== Segment start ==

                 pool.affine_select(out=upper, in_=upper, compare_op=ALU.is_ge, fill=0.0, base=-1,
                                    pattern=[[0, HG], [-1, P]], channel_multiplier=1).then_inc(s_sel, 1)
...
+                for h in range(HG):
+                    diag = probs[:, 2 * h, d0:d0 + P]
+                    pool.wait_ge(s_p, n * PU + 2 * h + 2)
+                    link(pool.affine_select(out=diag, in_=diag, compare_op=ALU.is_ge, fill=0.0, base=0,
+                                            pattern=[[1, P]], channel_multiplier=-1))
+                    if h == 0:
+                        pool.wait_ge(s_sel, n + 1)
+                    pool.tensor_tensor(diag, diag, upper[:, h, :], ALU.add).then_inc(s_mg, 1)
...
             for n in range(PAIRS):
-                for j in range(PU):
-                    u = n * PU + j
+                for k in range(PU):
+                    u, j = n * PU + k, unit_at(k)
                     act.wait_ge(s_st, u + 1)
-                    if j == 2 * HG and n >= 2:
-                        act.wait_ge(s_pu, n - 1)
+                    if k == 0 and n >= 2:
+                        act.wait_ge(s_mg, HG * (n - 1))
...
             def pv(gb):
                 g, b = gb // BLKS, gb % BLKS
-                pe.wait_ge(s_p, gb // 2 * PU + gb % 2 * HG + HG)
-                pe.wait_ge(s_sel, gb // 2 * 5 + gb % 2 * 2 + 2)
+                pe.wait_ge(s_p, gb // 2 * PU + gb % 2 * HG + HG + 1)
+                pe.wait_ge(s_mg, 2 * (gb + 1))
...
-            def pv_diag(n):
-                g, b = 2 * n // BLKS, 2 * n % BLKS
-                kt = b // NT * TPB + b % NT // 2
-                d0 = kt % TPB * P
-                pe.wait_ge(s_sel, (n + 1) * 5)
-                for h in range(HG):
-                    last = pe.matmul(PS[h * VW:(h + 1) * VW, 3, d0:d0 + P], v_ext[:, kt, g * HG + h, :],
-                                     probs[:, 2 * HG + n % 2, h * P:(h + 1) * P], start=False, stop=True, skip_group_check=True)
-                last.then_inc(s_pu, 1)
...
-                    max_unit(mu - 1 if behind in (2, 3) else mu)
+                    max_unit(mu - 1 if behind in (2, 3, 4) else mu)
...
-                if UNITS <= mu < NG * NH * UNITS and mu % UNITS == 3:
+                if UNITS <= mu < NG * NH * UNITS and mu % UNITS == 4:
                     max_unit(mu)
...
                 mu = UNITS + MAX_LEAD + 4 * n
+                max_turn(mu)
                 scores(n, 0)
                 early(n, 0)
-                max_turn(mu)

== Segment end ==
== Segment start ==

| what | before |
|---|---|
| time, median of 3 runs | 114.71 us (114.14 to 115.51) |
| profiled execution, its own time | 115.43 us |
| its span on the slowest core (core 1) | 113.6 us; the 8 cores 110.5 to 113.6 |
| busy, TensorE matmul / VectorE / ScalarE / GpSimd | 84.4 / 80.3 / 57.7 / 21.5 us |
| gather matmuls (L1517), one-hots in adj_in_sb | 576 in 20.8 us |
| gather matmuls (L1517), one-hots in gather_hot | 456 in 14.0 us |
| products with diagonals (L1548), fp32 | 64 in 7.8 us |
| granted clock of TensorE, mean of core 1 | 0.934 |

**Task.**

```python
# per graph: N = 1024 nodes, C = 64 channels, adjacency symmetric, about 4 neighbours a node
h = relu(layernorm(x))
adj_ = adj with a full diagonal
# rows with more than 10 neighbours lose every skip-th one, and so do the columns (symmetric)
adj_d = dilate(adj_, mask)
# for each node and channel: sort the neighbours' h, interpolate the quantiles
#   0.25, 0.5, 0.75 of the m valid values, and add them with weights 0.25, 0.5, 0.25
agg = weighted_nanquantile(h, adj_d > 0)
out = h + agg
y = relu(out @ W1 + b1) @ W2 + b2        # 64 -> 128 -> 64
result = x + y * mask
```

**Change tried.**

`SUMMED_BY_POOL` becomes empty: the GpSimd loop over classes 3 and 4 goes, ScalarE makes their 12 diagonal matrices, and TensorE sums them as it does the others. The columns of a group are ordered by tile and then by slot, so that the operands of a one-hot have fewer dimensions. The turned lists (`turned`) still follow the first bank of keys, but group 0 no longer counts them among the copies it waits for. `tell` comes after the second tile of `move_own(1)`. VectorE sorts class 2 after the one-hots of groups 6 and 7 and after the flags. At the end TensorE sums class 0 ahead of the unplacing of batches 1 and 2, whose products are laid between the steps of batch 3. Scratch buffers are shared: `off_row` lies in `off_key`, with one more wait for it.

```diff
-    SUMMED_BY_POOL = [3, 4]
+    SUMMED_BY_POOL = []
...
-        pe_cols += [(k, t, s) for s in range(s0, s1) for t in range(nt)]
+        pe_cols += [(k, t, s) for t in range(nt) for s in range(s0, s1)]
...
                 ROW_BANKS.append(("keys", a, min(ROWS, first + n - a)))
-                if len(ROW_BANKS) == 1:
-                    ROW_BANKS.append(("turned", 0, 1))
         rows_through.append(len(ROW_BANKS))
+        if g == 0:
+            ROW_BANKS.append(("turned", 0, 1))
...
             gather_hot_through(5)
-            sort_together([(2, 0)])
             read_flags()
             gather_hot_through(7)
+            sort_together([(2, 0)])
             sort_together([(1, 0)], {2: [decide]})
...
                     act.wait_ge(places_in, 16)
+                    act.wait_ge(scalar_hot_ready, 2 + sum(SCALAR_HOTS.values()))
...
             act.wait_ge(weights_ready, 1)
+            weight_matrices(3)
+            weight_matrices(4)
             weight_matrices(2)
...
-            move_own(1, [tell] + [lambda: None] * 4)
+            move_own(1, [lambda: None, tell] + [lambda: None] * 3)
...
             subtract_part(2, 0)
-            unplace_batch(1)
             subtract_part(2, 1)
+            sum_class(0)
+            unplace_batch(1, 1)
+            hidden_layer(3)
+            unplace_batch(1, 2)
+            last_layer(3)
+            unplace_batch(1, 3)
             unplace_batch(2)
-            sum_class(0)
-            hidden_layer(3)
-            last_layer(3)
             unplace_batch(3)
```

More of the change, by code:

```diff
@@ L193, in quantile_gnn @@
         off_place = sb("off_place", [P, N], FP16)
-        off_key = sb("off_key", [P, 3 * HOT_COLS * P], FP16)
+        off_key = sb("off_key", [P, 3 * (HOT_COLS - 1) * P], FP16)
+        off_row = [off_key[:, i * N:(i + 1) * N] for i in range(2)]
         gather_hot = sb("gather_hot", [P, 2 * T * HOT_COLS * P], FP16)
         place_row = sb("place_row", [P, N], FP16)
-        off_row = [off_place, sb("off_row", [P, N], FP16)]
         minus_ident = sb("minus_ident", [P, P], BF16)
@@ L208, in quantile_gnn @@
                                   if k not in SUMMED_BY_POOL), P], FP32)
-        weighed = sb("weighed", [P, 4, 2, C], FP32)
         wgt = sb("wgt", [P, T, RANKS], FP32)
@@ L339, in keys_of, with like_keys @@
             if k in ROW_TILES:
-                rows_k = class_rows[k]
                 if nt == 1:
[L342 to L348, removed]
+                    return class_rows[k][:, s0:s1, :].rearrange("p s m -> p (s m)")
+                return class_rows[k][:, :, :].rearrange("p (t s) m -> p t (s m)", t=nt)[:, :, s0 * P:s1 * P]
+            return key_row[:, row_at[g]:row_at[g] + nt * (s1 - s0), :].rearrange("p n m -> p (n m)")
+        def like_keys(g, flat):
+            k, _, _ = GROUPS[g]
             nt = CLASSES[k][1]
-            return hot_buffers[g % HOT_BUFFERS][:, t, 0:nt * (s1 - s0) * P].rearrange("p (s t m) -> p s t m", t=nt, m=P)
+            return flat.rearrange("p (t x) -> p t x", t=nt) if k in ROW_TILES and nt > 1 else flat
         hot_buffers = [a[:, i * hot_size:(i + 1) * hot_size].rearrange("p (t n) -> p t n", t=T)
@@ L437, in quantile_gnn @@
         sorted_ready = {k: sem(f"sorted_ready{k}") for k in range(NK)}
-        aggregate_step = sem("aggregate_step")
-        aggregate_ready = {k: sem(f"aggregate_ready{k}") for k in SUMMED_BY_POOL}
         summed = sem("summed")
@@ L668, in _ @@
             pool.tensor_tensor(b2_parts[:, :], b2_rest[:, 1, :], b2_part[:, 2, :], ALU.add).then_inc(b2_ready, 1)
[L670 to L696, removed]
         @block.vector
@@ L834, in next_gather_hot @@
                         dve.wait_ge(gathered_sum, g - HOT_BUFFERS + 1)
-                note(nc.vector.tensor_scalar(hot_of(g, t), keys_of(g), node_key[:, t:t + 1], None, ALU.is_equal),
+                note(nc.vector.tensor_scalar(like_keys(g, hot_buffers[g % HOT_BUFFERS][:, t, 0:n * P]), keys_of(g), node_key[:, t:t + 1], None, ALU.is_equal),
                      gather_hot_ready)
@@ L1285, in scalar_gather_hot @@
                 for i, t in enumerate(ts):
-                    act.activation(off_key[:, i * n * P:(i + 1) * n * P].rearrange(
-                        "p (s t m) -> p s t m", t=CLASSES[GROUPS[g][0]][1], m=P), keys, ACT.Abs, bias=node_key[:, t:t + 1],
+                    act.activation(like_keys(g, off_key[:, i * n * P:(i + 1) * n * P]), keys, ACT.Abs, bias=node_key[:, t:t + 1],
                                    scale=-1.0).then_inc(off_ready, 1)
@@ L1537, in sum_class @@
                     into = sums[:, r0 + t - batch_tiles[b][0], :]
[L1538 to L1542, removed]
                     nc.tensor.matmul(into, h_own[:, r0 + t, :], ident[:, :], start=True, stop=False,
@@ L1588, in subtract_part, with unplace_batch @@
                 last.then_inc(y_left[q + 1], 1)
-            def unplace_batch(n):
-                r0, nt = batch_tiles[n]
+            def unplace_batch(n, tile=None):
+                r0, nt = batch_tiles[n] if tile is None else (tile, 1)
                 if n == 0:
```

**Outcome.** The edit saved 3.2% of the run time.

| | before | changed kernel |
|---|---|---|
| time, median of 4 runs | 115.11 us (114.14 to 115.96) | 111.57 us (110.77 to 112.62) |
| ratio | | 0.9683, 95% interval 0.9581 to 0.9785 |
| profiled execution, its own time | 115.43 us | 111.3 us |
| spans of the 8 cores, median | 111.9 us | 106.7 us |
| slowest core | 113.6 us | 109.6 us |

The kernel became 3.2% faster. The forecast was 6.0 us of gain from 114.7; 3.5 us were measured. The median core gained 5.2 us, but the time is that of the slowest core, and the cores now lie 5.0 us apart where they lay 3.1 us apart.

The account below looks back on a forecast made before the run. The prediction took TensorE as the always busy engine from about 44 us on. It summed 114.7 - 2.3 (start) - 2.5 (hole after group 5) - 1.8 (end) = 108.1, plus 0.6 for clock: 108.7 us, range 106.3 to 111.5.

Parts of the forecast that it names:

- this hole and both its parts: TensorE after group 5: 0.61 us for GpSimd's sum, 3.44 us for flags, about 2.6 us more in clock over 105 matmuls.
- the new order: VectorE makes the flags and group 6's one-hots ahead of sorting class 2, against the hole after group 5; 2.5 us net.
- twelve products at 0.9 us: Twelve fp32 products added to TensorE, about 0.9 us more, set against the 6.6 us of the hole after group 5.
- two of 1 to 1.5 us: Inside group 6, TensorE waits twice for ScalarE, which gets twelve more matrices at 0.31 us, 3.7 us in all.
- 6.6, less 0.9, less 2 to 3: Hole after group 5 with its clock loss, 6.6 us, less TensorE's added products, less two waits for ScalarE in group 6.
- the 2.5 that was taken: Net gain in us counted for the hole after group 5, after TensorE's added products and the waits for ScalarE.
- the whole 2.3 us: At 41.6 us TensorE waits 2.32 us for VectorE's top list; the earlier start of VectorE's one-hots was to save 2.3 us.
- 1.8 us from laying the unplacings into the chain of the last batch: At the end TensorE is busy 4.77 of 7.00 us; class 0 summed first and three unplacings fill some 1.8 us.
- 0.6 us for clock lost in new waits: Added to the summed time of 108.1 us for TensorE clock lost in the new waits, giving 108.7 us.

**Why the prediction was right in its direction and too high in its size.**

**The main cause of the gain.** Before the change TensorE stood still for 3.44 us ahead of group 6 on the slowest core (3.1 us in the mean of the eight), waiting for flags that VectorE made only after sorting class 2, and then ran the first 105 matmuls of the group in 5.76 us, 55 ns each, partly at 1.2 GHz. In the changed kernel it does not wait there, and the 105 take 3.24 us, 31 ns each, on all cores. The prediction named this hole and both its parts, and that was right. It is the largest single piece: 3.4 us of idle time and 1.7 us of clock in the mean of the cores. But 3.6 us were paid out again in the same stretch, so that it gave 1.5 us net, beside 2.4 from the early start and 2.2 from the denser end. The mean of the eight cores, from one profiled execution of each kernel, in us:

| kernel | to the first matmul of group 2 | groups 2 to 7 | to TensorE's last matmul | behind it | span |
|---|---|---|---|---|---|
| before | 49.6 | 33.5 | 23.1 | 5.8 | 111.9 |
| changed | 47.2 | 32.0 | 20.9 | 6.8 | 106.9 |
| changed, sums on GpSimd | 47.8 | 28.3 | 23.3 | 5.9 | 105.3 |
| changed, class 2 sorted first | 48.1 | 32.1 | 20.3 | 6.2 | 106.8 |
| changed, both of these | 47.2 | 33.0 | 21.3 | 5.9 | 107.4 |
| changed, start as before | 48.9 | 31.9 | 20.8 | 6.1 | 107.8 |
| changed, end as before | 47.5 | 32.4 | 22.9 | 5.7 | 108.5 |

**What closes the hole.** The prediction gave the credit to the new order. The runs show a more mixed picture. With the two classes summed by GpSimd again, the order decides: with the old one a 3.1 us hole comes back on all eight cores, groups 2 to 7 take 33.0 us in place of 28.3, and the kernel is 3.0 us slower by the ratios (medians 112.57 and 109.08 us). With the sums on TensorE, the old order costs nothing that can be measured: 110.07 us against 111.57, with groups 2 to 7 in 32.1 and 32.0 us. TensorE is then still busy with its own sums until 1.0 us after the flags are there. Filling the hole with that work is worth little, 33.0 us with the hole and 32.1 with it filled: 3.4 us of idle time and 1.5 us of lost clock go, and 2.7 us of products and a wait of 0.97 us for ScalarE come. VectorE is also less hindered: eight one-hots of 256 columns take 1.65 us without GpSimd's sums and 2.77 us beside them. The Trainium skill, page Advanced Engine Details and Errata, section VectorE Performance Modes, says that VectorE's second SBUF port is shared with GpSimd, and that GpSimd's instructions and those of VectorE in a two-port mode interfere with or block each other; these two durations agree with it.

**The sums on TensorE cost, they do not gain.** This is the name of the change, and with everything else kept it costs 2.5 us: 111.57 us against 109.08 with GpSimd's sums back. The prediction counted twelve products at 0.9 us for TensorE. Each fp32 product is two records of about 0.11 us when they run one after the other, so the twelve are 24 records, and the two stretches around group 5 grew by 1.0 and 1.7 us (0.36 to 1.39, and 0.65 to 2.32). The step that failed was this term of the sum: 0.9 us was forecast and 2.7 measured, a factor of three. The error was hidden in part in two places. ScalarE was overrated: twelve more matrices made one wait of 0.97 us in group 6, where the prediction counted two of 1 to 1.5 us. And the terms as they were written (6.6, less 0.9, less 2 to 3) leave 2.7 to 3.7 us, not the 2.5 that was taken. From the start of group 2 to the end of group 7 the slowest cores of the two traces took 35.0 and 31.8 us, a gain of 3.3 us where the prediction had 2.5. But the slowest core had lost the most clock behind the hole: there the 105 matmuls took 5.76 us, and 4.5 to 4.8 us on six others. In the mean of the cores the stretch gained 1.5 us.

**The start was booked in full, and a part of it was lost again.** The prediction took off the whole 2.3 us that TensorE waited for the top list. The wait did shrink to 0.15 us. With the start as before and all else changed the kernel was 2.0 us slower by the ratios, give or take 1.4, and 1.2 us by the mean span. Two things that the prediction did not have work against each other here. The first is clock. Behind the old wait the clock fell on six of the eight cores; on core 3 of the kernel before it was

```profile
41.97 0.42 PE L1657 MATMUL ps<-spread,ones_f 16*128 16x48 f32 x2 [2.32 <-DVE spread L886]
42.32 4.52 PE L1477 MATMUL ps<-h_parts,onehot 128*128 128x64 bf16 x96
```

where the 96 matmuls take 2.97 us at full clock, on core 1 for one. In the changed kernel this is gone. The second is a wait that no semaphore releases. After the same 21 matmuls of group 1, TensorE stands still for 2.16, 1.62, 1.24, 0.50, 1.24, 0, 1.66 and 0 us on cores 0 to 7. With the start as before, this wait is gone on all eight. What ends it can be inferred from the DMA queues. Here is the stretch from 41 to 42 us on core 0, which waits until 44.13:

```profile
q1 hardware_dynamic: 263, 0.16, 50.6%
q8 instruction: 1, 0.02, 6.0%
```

== Segment end ==

### TASK BRIEF:
Copy out the lines of the records above in which the string "flat" appears.

### WRITTEN RESPONSE:
+        def like_keys(g, flat):
+            return flat.rearrange("p (t x) -> p t x", t=nt) if k in ROW_TILES and nt > 1 else flat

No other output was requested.